Task objective: Scan the records and identify every line in which the string "moved" occurs, then return those lines.

━━━━━ Given information

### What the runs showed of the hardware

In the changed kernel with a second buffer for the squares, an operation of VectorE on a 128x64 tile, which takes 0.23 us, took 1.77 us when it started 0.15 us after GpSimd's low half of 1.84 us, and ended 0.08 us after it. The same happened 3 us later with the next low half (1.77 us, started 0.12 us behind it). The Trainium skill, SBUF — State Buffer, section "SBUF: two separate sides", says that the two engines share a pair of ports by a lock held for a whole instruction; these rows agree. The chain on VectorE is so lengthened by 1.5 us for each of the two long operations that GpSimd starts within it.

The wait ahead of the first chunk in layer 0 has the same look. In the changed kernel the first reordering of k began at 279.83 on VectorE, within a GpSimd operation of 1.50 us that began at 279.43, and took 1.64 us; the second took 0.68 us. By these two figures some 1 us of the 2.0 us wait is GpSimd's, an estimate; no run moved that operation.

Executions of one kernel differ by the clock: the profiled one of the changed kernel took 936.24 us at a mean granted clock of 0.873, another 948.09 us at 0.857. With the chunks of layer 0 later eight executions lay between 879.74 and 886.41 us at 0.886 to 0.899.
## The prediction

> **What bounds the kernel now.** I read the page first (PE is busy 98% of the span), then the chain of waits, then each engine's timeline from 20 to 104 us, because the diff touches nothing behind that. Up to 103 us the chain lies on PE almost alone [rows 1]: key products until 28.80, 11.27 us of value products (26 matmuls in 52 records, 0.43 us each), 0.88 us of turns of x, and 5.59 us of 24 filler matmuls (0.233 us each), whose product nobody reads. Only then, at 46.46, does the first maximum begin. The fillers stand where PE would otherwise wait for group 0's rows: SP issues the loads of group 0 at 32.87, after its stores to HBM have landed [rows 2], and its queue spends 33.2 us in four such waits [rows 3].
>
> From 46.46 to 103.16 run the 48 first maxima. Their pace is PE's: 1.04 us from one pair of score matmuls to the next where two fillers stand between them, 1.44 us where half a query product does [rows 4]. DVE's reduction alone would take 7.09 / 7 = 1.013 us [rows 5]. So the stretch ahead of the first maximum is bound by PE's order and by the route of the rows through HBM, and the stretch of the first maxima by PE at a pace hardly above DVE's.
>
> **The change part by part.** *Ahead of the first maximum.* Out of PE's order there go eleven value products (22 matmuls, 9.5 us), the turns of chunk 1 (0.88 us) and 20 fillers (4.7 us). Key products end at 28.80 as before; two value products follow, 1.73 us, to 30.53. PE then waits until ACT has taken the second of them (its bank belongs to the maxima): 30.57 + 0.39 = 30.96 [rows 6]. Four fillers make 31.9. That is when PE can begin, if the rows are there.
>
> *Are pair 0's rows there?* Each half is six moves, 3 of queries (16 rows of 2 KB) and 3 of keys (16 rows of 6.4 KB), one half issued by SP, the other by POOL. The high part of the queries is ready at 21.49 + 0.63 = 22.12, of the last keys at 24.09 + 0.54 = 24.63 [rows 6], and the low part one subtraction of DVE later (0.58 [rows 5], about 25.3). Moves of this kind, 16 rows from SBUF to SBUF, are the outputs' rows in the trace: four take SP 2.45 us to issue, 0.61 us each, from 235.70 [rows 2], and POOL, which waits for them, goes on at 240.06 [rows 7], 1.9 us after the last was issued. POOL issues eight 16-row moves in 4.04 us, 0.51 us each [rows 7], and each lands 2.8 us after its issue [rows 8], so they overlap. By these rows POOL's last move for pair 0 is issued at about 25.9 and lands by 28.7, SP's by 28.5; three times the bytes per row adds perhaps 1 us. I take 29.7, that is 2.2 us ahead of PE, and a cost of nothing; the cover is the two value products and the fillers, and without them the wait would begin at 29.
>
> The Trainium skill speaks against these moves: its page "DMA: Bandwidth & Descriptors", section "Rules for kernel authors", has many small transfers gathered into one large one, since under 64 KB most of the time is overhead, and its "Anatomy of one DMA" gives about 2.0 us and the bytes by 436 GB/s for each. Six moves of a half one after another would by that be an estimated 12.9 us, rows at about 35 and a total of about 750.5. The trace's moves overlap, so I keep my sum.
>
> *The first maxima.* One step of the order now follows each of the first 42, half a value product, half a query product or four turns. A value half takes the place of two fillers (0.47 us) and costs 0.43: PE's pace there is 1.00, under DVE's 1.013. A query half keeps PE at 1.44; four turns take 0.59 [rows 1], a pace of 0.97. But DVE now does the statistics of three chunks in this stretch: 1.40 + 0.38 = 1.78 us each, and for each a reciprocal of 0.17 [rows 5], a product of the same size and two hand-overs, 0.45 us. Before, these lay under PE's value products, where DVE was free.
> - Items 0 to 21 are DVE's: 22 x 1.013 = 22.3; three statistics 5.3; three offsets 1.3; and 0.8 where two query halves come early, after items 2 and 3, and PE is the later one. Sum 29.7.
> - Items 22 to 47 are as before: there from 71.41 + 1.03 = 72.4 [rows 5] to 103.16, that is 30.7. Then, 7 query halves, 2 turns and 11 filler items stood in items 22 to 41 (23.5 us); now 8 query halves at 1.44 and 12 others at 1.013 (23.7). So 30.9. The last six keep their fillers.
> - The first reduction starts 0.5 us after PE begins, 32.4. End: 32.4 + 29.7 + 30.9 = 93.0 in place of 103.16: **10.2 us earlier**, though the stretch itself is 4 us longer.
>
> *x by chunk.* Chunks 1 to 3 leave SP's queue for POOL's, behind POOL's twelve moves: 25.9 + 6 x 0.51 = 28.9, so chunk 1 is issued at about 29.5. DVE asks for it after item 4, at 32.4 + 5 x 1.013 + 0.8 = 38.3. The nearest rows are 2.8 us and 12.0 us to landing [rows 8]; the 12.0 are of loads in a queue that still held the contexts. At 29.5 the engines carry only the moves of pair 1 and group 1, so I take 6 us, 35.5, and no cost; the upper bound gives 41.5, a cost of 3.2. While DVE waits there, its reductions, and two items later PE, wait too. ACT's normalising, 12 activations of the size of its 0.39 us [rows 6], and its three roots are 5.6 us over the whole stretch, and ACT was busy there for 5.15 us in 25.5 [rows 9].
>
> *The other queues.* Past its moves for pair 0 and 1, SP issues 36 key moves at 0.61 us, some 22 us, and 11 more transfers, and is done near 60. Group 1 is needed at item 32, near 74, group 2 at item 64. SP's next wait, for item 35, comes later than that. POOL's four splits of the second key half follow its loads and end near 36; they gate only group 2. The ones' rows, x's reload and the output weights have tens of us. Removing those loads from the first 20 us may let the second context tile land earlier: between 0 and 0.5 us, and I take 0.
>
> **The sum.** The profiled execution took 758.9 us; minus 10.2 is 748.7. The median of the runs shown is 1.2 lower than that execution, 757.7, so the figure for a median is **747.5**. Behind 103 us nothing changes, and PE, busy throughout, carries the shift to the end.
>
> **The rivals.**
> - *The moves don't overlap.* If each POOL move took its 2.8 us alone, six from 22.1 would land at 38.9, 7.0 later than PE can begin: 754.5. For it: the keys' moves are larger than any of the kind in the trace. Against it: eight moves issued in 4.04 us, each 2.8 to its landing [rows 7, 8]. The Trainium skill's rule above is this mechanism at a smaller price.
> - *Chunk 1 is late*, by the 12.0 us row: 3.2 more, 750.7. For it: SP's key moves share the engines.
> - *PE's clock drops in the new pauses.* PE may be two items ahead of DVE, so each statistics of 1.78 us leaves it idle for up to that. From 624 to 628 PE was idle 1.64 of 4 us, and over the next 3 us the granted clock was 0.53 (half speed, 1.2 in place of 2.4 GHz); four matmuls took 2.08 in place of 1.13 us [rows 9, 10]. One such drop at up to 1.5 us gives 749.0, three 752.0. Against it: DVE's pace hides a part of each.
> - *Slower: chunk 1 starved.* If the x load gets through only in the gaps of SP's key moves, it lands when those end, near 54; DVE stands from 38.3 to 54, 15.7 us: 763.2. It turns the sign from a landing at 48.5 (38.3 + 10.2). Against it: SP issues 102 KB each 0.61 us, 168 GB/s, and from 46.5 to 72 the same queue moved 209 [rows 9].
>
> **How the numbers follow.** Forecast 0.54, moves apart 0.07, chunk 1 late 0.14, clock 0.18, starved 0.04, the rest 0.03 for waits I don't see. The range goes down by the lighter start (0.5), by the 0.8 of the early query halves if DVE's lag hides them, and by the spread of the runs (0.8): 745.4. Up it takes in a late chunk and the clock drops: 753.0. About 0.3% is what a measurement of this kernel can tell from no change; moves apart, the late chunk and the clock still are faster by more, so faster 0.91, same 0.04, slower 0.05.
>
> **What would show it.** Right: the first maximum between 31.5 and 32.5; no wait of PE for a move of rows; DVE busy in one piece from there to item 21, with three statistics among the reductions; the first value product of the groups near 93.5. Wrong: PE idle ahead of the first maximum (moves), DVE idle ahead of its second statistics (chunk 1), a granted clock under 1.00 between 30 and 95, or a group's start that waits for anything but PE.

━━━━━━━━━━

Result of the exercise:
The wait ahead of the first chunk in layer 0 has the same look. In the changed kernel the first reordering of k began at 279.83 on VectorE, within a GpSimd operation of 1.50 us that began at 279.43, and took 1.64 us; the second took 0.68 us. By these two figures some 1 us of the 2.0 us wait is GpSimd's, an estimate; no run moved that operation.
> - *Slower: chunk 1 starved.* If the x load gets through only in the gaps of SP's key moves, it lands when those end, near 54; DVE stands from 38.3 to 54, 15.7 us: 763.2. It turns the sign from a landing at 48.5 (38.3 + 10.2). Against it: SP issues 102 KB each 0.61 us, 168 GB/s, and from 46.5 to 72 the same queue moved 209 [rows 9].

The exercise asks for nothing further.